You can add additional exec outputs (e.g., a failure branch) using self.add_exec_output("exec_fail").

Data types

The engine does not coerce types automatically. If you declare a port as int but receive a string "42", convert it yourself inside execute().

Widget types

Widget types control the inline editor shown on an unconnected input port.

Specifying widget_type=None (the default) means the port has no inline widget — it only accepts data through a connected wire.

Adding ports in init

def __init__(self):
    super().__init__()   # adds exec_in + exec_out automatically
    # [AUTO-GENERATED-PORTS-START]
    self.add_input("name",    "string", widget_type="text",     default="World")
    self.add_input("count",   "int",    widget_type="int",      default=1)
    self.add_input("enabled", "bool",   widget_type="bool",     default=True)
    self.add_input("items",   "list")                           # no widget
    self.add_output("result", "string")
    self.add_output("count",  "int")
    # [AUTO-GENERATED-PORTS-END]

The # [AUTO-GENERATED-PORTS-START] / # [AUTO-GENERATED-PORTS-END] comments are markers the Node Builder uses to identify the auto-managed port block. Keep your custom ports inside these markers when using the JSON format.

---

5. The execute() Method

execute() is the only method you must implement. It is declared async def so you can use await for I/O, sleep, or other coroutines without blocking the Qt event loop.

Signature

async def execute(self, inputs: dict) -> dict:

The inputs dict

inputs is a snapshot of self.parameters at the moment the node is about to run, with values from connected upstream nodes already merged in. Access inputs with:

value = inputs.get("port_name", default_if_missing)

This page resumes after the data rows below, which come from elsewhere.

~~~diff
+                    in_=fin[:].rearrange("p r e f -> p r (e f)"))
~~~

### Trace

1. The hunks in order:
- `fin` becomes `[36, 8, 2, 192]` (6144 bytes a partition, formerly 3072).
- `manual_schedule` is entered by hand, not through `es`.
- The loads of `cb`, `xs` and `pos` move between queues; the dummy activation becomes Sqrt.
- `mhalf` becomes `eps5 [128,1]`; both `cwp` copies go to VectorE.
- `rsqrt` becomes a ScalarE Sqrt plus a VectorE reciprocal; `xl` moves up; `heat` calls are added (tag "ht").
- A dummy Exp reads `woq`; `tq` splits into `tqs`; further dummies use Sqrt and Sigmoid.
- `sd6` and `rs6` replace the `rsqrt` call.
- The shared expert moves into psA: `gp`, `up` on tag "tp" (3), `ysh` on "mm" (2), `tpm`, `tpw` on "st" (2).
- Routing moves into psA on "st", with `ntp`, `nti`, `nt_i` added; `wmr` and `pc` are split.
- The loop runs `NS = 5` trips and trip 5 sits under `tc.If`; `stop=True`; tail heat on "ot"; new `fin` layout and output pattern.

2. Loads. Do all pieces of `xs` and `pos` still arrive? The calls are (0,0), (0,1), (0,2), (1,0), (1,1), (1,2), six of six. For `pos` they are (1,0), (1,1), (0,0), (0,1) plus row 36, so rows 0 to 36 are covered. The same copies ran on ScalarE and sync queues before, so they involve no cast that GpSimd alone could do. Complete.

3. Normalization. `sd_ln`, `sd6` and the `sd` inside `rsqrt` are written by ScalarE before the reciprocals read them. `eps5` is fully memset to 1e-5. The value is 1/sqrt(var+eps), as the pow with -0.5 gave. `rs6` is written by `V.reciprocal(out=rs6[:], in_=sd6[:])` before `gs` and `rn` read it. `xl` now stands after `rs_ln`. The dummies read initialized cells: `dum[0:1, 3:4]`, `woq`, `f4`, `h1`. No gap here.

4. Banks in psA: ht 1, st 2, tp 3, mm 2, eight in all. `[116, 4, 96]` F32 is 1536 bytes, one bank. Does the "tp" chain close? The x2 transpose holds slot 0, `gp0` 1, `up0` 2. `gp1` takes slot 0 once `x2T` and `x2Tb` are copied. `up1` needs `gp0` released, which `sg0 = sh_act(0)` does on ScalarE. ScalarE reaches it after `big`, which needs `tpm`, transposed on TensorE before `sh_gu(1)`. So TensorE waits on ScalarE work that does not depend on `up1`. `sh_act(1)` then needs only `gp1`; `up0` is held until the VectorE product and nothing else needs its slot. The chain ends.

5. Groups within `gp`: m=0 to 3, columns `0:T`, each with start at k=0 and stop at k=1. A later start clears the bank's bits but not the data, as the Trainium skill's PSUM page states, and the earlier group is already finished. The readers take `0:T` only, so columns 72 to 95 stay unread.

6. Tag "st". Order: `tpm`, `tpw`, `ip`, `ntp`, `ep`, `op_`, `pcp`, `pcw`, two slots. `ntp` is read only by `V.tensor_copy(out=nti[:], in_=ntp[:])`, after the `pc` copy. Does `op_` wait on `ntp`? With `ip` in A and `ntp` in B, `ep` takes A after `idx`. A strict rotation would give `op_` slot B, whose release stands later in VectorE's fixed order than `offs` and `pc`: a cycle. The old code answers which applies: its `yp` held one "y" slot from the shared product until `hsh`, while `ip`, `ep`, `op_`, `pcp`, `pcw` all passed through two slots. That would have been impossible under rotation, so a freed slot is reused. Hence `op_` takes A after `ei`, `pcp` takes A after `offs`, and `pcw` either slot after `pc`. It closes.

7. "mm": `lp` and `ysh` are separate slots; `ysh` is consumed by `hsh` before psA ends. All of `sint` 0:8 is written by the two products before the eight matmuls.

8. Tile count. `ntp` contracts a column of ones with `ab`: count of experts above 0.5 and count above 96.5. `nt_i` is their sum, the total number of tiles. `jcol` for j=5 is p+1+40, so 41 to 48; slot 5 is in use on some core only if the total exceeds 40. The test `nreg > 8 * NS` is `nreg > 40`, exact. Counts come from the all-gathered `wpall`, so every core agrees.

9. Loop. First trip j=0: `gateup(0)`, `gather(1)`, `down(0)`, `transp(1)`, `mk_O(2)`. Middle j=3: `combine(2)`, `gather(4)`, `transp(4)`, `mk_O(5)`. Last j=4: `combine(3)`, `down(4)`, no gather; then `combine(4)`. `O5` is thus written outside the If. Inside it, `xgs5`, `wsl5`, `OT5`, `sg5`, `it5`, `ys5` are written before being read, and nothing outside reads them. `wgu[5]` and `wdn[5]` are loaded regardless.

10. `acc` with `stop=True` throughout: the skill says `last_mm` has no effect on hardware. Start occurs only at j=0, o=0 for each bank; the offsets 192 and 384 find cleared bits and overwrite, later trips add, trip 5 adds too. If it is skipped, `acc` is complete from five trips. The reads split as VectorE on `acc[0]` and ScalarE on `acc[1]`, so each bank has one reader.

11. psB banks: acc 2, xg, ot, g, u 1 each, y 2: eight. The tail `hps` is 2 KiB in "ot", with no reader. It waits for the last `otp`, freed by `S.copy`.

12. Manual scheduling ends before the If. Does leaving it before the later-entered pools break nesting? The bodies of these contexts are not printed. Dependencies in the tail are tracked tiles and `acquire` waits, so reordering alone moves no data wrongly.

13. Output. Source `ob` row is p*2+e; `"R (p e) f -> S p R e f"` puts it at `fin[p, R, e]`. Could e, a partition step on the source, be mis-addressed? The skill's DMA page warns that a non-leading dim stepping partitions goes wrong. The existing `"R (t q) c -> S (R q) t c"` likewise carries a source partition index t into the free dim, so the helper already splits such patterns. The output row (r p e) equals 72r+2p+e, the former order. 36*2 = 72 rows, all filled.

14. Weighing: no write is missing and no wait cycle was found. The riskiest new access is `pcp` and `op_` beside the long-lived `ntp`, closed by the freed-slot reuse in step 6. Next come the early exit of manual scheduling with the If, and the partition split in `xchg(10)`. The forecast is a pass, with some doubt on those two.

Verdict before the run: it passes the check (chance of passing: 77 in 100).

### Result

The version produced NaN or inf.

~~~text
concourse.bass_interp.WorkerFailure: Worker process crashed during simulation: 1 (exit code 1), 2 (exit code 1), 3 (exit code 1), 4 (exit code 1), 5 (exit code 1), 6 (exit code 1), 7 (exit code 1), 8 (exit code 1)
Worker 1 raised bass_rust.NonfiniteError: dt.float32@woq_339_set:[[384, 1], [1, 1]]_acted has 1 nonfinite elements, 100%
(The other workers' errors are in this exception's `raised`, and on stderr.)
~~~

Prefer inputs.get() over self.parameters.get() — the engine may update self.parameters between now and the end of your method if reactive propagation fires, so reading from the frozen inputs snapshot is safer.

The return dict

Return a dict whose keys are output port names. Always include exec_out: True for exec-flow nodes:

return {
    "result":   computed_value,
    "exec_out": True,
}

Returning None or an empty dict is safe (the engine treats it as no outputs). Returning exec_out: False means the exec chain is not continued — use this if you want to halt execution conditionally.

Async behavior

Because execute() is async def you can:

• await asyncio.sleep(0) to yield control to the event loop (e.g., inside loops)
• await asyncio.sleep(seconds) to pause without freezing the UI
• await some_http_client.get(url) to make non-blocking network calls
• await self.set_output("port", value) to push values reactively mid-execution

You cannot use blocking calls (like requests.get() or time.sleep()) without wrapping them in asyncio.to_thread() or the UI will freeze.

Checking for cancellation

If the user clicks Stop, self.is_stopped() returns True. Check it inside long loops:

for item in big_list:
    if self.is_stopped():
        break
    process(item)

---

6. Logging

Three logging helpers are available. Messages appear in the log panel with color-coded styling.

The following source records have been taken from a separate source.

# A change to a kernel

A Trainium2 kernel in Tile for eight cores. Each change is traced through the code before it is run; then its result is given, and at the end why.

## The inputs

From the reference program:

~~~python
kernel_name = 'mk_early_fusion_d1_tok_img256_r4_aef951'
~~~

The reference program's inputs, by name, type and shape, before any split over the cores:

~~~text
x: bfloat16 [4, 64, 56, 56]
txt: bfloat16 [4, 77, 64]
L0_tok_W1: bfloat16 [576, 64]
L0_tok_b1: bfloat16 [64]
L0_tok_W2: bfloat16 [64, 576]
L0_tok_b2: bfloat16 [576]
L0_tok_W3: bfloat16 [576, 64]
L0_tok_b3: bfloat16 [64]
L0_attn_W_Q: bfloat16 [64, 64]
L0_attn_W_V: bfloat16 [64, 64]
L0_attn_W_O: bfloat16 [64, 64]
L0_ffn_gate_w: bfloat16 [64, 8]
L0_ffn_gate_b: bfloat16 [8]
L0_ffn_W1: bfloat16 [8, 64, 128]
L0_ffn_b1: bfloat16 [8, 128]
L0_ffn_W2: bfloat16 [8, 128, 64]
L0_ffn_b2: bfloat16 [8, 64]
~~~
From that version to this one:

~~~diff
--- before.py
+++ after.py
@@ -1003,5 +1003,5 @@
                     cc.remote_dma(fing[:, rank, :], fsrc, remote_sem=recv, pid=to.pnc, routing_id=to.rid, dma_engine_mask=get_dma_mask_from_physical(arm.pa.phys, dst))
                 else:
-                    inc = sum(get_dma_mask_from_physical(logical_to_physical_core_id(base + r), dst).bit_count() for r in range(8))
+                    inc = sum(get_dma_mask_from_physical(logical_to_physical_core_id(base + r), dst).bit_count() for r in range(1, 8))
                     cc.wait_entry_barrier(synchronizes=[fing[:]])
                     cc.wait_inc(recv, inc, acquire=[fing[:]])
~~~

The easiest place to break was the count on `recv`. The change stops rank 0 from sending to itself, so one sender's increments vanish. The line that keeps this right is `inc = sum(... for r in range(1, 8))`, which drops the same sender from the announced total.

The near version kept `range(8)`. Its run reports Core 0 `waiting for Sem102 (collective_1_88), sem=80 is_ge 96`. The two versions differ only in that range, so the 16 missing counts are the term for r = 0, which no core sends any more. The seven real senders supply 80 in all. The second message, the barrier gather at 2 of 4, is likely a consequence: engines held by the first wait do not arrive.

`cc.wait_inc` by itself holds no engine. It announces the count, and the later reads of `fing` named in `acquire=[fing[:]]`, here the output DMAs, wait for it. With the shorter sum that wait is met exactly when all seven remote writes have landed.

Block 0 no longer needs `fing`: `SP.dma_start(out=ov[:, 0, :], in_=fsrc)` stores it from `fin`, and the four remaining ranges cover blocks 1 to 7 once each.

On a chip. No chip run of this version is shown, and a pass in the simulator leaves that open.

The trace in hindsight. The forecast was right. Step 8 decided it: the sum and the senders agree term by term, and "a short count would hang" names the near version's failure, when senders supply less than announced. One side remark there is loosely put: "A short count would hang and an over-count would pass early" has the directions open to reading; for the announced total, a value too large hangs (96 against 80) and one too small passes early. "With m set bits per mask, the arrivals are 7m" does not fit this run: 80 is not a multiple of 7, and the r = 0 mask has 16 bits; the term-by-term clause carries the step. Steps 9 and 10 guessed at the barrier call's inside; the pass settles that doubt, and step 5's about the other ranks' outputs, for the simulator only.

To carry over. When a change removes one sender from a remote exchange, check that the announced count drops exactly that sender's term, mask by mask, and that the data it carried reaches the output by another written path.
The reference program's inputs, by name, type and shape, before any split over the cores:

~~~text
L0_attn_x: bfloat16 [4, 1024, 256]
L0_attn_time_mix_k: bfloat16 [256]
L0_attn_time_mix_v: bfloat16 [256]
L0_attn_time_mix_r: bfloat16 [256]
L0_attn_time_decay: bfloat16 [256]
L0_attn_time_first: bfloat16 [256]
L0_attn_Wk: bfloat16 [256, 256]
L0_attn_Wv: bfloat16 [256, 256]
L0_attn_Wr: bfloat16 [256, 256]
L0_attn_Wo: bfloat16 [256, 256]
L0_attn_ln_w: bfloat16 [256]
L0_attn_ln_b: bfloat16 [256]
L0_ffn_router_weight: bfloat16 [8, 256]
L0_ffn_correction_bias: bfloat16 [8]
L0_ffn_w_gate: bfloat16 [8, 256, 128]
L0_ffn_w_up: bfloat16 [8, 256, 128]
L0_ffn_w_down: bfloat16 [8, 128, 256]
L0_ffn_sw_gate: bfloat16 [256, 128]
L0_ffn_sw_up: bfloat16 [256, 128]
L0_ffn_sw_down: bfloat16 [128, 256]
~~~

self.log_info("Starting operation...")       # white/grey — informational
self.log_success("Done! Wrote 42 files.")    # green — positive outcome
self.log_error("File not found: /tmp/x.y")  # red — error or warning

All three accept a plain string. They are non-blocking — messages are queued if the engine log hook is not yet wired (which can happen in __init__; the queue is flushed at execution start).

Log messages are prefixed with the node's display name in the log panel so the user can identify which node produced each message.

---

7. Reactive Output with set_output()

Normally, downstream nodes receive your output values only after execute() returns. set_output() lets you push a value to downstream nodes immediately, before the method returns — this is called reactive output.

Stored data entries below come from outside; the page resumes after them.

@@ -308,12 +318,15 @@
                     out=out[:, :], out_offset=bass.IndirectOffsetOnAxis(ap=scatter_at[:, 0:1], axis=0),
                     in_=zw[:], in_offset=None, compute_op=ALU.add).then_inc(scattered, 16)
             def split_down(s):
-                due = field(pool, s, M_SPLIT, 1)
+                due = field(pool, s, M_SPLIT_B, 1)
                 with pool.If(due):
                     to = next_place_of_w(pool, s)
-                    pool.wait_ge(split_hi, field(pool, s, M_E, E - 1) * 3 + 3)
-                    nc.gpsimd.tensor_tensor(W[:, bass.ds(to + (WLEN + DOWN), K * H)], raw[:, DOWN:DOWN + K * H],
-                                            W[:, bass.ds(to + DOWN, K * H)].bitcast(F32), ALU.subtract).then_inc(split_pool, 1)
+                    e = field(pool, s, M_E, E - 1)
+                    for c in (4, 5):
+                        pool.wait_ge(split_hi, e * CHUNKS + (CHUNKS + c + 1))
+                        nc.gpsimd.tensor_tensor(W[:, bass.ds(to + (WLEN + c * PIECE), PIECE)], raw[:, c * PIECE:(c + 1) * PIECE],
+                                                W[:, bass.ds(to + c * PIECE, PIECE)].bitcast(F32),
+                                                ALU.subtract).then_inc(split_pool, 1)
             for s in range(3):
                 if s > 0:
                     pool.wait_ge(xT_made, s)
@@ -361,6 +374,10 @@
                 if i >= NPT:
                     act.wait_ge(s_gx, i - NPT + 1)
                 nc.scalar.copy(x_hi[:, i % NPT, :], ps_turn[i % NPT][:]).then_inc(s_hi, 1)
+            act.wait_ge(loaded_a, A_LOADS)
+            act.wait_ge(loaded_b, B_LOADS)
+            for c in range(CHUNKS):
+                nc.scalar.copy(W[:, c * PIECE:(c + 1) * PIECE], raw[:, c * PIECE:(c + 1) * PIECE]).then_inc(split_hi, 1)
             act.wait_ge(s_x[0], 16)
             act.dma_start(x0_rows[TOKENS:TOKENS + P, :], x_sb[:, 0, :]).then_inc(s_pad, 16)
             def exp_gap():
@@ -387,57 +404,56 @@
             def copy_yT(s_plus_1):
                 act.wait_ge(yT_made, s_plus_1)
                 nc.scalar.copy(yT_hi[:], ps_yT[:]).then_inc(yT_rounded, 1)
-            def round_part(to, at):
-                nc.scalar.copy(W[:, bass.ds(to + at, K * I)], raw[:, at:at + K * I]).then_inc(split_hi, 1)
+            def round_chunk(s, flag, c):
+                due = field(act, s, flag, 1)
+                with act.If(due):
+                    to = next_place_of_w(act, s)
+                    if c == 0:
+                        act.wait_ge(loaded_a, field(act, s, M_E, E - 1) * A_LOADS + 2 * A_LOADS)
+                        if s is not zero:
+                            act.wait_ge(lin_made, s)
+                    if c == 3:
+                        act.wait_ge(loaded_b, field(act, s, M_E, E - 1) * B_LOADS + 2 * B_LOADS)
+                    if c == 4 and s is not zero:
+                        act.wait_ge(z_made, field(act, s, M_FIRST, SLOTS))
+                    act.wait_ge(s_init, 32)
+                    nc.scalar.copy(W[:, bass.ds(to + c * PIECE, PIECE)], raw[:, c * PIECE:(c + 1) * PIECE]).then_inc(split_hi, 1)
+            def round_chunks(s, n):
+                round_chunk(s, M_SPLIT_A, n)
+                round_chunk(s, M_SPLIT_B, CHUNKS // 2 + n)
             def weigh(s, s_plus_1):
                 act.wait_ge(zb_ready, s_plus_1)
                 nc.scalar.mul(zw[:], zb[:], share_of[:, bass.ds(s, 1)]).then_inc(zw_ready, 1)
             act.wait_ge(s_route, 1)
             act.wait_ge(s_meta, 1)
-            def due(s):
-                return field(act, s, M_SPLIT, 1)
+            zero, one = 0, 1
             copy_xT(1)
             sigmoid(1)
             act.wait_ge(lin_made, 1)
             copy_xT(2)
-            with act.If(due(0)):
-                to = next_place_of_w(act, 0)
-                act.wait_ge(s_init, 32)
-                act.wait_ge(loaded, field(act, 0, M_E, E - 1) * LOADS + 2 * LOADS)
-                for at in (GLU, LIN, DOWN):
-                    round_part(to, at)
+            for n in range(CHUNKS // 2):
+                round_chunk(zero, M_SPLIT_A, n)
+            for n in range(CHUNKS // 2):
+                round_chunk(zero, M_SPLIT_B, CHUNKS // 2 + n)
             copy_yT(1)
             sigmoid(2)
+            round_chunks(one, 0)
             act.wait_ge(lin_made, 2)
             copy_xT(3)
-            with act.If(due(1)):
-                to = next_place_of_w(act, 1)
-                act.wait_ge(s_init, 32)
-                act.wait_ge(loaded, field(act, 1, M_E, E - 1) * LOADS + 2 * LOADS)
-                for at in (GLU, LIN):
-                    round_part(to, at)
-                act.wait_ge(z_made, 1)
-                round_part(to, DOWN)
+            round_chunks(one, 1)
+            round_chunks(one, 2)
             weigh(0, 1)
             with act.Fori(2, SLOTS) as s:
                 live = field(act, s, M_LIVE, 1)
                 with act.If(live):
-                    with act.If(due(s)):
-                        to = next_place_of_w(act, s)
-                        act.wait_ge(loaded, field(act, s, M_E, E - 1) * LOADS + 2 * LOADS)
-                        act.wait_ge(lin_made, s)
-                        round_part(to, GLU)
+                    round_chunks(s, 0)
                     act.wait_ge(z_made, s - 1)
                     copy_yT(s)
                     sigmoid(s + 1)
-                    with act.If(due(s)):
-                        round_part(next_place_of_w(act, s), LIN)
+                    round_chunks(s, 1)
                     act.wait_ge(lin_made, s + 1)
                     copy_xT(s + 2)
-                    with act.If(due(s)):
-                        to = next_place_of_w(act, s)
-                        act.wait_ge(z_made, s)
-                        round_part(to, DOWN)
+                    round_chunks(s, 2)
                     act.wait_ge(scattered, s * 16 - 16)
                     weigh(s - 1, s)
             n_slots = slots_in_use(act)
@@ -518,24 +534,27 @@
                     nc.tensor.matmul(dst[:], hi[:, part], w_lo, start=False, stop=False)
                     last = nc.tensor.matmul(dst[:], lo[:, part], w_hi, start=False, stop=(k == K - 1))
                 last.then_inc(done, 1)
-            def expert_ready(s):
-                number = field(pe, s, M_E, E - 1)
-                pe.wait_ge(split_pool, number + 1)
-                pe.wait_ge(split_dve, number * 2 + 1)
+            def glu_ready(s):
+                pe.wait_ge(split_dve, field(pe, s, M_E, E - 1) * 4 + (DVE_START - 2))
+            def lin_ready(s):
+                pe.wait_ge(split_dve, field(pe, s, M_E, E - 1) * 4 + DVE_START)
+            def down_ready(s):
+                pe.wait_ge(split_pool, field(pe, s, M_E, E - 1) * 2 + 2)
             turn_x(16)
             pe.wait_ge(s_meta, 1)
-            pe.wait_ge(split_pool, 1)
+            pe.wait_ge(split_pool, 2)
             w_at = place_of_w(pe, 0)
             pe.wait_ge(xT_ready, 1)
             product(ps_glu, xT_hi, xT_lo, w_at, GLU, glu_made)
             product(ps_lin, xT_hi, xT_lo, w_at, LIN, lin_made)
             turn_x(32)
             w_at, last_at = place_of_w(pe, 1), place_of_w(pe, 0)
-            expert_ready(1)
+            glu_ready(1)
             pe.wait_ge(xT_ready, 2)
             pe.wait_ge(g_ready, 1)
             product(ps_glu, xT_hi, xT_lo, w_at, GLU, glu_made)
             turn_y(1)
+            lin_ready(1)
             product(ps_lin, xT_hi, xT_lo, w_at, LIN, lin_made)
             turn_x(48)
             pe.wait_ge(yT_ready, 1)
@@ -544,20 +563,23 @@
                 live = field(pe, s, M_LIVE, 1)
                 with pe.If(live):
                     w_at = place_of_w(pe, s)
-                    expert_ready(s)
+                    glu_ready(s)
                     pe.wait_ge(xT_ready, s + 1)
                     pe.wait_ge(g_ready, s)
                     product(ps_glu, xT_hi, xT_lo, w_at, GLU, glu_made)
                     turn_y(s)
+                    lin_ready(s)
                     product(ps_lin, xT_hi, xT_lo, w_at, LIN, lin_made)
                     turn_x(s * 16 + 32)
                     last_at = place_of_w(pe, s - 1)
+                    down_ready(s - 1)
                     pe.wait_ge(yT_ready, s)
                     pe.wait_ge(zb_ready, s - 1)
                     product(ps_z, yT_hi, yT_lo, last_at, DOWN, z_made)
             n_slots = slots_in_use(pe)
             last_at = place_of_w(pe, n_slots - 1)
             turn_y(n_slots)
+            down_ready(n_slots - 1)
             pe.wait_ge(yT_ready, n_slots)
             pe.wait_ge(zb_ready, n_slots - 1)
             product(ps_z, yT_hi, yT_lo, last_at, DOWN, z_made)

async def execute(self, inputs):
    for i in range(10):
        await self.set_output("current_index", i)
        await self.set_output("exec_step", True)   # triggers downstream exec chain
        await asyncio.sleep(0)                     # yield so downstream can run

    return {"current_index": 9, "exec_out": True}

When set_output("exec_step", True) fires and exec_step is an exec-type port, the engine immediately kicks off every node connected to exec_step, waits for them to finish, and then returns control to your loop.

This is the foundation of ForEachNode, SequenceNode, and WhileLoopNode.

set_output for data ports

You can also push data reactively:

await self.set_output("progress", i / total)

Downstream data nodes that read progress will receive the new value the next time they execute.

Important: set_output is awaitable

Always await self.set_output(...). Omitting await creates a coroutine object that is silently discarded — the value never propagates.

---

8. State Persistence with self.parameters

self.parameters is a plain dict that persists across runs for the lifetime of the node instance (i.e., as long as the canvas contains this node). It is not cleared between pipeline runs.

The engine syncs widget values and incoming connection values into self.parameters before calling execute(). After execute(), the results dict is merged back into self.parameters as well, so you can read the last known output value of any port via:

last_result = self.parameters.get("result")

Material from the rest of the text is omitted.